M. Jean Desessard. Monsieur le président, monsieur le ministre, mes chers collègues, je me réjouis d’aborder aujourd’hui le sujet des coopératives européennes. En effet, tout d’abord, il s’agit de groupes démocratiques, en particulier en ce qui concerne les SCOP, les sociétés coopératives ouvrières de production, qui montrent que le progrès social et le dynamisme économique peuvent aller de pair. Ensuite, l’accès de ce type d’entreprise à l’échelon européen, transnational, est une preuve de la vitalité de ce secteur.
Le fait de donner une dimension européenne aux coopératives est une bonne initiative. Je regrette néanmoins que ne soient pas transposées au niveau européen les règles de droit commercial applicables aux SCOP. Le projet de loi comporte une autre lacune : il n’est pas fait mention des organes de représentation des salariés. Sur ce point, la directive sur les sociétés européennes est plus précise dans la mesure où elle mentionne un organe de représentation du personnel.
C’est pourquoi les élus Verts au Sénat défendront un amendement pour que, comme le propose la CGSCOP, la Confédération générale des SCOP, les salariés en tant que tels soient représentés dans les instances des sociétés coopératives européennes basées en France.
Je voudrais également pointer l’exemplarité des SCOP en matière de rémunération des salariés, ouvriers et dirigeants. Comme les SCOP sont démocratiques, ce ne sont pas quelques managers qui décident des salaires de chacun. Les SCOP ont mis en place des fourchettes de salaire plus réduites que dans les entreprises capitalistes. Par exemple, alors que la rémunération des patrons du CAC 40 représentait en moyenne l’équivalent de 366 salaires minimum en 2004, soit un rapport de 1 à 366…
M. Guy Fischer. C’est exact !
M. Jean Desessard. …- et je suppose que celui-ci a encore augmenté -, l’entreprise Chèque Déjeuner, à l’inverse, est connue pour ses salaires compris dans une fourchette tout à fait raisonnable, avec un rapport de 1 à 5 ; et cela n’empêche pas cette entreprise, avec plus de 1 000 salariés et de nombreuses filiales à l’étranger, de connaître un vrai succès.
Avec 40 000 salariés répartis dans 1 700 SCOP en France, ce modèle fonctionne. Depuis dix ans, le nombre de SCOP et leurs effectifs salariés progressent dans toutes les régions. Ces sociétés réussissent également à l’étranger : en Italie, par exemple, ou en Espagne, avec le groupe coopératif basque Mondragon, qui emploie des dizaines de milliers de salariés. En Argentine, la forme coopérative a permis à des centaines de milliers de salariés de poursuivre l’activité de leur entreprise quand celle-ci a fait faillite.

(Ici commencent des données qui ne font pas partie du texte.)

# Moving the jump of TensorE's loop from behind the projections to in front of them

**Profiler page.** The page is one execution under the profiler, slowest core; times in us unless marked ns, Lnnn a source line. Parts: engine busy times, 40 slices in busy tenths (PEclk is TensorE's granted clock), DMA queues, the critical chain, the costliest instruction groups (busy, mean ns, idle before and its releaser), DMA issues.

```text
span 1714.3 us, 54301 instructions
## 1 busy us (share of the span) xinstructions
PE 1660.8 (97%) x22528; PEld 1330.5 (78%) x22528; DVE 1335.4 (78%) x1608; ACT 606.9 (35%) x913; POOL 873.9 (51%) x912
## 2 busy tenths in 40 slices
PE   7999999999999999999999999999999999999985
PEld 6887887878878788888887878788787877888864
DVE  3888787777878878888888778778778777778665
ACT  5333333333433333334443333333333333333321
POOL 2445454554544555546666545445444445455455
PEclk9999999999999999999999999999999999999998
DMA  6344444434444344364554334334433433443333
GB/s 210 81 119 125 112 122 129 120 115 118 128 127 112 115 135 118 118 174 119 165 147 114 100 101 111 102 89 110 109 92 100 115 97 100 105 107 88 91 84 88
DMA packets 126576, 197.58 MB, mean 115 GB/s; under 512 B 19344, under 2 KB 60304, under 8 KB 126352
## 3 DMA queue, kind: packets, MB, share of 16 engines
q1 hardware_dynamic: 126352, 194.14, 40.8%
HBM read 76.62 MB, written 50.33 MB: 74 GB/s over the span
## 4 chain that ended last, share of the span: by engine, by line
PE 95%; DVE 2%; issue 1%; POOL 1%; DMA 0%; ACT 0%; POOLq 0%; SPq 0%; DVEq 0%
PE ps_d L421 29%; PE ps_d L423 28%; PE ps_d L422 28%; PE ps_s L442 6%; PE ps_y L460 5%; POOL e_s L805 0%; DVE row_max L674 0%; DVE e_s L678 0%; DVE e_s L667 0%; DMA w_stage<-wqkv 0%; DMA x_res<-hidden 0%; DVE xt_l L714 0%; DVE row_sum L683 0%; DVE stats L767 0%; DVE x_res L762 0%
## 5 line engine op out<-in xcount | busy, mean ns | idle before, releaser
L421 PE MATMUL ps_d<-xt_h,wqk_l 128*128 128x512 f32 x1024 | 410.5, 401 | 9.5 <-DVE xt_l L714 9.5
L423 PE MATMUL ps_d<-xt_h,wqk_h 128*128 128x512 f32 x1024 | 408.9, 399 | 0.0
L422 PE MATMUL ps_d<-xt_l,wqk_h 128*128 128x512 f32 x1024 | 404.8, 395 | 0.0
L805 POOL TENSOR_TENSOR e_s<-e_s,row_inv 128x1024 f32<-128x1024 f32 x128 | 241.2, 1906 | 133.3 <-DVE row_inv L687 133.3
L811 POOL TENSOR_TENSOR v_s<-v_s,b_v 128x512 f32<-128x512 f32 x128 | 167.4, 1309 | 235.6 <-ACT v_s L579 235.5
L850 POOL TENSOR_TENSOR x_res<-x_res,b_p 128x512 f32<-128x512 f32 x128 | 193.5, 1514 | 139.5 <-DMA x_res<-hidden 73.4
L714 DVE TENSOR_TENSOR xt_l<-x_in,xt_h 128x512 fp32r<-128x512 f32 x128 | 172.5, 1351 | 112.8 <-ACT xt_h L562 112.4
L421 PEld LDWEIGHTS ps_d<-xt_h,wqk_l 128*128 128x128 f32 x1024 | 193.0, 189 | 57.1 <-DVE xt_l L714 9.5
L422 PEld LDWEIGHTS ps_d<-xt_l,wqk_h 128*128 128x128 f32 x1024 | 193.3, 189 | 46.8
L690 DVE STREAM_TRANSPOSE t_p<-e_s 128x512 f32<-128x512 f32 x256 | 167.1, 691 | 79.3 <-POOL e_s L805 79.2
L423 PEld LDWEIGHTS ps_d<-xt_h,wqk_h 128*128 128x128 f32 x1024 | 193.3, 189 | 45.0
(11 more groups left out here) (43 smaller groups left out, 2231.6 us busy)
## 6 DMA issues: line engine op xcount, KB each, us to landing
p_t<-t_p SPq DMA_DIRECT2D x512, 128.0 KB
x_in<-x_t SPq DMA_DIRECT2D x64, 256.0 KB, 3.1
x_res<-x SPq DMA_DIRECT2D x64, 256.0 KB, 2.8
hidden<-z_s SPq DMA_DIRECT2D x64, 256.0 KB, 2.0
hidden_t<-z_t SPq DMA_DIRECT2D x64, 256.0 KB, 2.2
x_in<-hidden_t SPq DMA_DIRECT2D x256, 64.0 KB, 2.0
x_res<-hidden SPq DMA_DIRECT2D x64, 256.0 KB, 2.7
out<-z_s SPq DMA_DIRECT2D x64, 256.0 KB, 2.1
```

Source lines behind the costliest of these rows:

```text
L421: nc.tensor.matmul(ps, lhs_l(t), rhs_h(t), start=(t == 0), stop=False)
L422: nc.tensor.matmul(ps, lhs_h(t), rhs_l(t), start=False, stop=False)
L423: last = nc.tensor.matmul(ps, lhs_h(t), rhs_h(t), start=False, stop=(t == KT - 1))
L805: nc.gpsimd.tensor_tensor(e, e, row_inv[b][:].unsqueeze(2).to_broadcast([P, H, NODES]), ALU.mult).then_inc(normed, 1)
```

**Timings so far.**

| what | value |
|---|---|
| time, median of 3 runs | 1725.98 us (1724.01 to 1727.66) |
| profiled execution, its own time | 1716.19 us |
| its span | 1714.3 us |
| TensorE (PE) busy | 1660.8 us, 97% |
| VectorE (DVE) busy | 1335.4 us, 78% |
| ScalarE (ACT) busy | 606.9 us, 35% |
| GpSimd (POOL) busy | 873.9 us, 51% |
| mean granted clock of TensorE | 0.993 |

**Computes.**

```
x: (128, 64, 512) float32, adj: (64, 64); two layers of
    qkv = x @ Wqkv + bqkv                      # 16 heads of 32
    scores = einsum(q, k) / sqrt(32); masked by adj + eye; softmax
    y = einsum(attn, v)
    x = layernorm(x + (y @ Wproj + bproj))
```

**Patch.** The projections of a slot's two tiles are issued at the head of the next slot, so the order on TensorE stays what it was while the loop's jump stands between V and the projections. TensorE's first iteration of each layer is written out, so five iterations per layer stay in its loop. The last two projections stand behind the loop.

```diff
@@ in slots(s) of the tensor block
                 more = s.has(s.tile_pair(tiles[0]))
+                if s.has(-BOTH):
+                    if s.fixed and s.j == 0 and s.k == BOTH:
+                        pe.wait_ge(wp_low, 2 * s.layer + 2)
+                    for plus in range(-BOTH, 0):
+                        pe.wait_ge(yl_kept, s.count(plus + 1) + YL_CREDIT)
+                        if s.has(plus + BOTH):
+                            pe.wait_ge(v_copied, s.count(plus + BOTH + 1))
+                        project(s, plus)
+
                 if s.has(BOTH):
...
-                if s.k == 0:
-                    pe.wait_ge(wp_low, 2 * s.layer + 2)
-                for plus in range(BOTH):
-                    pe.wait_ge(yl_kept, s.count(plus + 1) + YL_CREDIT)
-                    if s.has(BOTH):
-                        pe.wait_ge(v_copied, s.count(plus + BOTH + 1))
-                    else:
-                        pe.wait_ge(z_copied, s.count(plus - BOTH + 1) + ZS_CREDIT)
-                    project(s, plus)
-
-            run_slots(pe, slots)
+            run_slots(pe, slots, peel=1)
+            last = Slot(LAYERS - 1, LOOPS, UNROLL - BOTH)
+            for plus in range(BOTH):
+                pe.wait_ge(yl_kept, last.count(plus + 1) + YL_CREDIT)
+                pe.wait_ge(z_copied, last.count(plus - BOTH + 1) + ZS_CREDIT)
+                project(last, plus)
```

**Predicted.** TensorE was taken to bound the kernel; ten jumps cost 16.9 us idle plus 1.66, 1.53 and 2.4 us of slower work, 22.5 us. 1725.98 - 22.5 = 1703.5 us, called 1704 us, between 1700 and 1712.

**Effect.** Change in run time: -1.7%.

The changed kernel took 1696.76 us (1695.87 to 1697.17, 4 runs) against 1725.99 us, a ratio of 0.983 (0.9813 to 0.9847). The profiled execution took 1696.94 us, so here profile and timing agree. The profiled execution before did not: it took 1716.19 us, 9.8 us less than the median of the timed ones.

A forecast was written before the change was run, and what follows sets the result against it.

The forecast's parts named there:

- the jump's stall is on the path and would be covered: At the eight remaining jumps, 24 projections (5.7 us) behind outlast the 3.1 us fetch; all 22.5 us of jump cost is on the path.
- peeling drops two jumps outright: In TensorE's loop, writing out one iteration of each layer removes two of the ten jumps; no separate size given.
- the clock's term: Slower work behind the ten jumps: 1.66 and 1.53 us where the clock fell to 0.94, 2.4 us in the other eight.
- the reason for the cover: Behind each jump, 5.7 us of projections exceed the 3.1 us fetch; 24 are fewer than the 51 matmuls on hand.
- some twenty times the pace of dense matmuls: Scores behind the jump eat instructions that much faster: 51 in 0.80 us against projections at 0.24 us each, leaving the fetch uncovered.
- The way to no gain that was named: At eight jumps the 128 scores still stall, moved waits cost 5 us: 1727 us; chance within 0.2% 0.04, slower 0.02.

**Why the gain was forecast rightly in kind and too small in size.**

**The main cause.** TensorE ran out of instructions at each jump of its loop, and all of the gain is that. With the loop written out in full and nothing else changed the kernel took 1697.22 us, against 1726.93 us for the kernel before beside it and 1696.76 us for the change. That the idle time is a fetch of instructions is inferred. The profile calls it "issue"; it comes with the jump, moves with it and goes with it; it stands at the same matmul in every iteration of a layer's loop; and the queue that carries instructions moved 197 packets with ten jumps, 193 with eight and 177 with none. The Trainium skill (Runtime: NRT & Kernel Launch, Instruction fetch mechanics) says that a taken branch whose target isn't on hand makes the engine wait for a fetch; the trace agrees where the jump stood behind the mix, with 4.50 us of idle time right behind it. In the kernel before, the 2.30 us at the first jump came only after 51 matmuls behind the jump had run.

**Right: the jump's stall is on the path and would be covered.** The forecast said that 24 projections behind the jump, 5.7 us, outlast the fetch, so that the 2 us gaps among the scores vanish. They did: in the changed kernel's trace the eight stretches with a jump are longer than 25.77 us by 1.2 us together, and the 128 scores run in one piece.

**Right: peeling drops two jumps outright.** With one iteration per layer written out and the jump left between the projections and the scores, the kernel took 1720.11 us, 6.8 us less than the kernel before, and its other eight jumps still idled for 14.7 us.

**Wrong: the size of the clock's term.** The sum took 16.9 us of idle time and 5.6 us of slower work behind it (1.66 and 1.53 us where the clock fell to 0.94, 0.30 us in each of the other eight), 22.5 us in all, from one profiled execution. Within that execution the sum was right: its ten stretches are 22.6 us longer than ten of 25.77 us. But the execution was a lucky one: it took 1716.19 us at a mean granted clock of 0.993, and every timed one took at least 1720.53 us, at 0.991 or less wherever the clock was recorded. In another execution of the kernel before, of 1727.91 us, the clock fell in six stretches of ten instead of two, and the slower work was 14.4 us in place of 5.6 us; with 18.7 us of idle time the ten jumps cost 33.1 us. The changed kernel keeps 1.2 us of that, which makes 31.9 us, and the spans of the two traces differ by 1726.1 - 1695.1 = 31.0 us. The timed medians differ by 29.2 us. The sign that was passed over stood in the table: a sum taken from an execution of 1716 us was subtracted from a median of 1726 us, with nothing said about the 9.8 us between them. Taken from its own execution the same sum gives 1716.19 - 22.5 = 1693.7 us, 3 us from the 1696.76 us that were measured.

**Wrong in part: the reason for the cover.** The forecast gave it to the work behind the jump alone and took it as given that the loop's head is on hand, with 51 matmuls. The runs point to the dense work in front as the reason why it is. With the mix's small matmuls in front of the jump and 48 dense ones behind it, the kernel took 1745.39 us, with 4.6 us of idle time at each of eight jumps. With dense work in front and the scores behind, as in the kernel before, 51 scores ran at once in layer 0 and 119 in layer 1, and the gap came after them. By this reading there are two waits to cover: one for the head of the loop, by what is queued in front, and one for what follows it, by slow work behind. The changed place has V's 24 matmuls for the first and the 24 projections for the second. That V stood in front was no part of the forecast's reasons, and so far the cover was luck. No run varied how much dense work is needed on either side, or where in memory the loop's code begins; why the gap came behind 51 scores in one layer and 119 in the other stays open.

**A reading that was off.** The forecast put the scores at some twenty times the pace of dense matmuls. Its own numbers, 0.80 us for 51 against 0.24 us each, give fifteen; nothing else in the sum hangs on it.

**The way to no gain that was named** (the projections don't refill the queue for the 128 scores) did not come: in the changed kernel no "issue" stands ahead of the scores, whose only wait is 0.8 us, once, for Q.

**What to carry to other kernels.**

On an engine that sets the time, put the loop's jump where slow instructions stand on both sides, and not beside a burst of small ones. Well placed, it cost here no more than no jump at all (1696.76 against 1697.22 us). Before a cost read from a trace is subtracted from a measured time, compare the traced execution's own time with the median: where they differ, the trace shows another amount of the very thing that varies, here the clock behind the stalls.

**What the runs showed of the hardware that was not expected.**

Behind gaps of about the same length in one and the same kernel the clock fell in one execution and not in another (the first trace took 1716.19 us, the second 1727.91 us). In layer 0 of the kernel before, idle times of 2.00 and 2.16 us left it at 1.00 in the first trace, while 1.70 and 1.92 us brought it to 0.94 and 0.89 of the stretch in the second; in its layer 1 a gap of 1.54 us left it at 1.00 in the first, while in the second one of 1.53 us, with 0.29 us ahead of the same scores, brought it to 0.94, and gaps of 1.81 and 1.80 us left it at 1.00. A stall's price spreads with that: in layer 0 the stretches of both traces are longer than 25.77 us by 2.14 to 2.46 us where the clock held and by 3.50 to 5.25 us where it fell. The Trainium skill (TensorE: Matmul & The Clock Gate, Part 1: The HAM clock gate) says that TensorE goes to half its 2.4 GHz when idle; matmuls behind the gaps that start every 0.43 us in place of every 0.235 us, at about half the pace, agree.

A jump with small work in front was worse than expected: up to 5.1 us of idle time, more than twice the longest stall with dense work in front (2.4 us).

L’intérêt de ce secteur économique, au-delà de sa taille qui reste relativement marginale malgré quelques succès, est de servir d’exemple au reste de l’économie. Démocratiser l’entreprise, c’est accepter que les salariés soient représentés en tant que tels, avec voix délibérative, au sein des conseils d’administration des entreprises, et non en tant qu’actionnaires. En effet, les salariés sont les premiers concernés par les choix de gestion de l’entreprise, et donc les plus légitimes pour y participer.
Pour la justice sociale, pour une réduction de la hiérarchie des salaires, pour une meilleure répartition entre le capital et le travail, pour que la croissance ne soit pas entièrement accaparée par les actionnaires, pour un respect plus strict des normes de sécurité, on peut faire confiance aux salariés puisqu’ils ont un intérêt personnel à appliquer ces principes de justice. En conclusion, je regrette tout de même que la création des sociétés européennes puis aujourd’hui des sociétés coopératives européennes ne s’accompagne pas de celle d’un statut pour les associations ou les fondations européennes. Les Européens ne sont pas uniquement des salariés ou des entrepreneurs, ce sont aussi des citoyens engagés, et ils doivent pouvoir l’être dans un cadre européen.
Alors, monsieur le ministre, si nous pouvons nous réjouir d’une harmonisation des statuts des salariés à l’échelle européenne, nous souhaiterions que la construction de l’Europe sociale aboutisse au maintien des statuts les plus favorables et non pas à la liquidation des droits des salariés.
M. Louis Souvet, rapporteur. Toujours plus !
M. Jean Desessard. Ne sommes-nous pas pour le progrès social à l’échelle européenne ? (Très bien ! et applaudissements sur les travées du groupe socialiste et du groupe CRC.)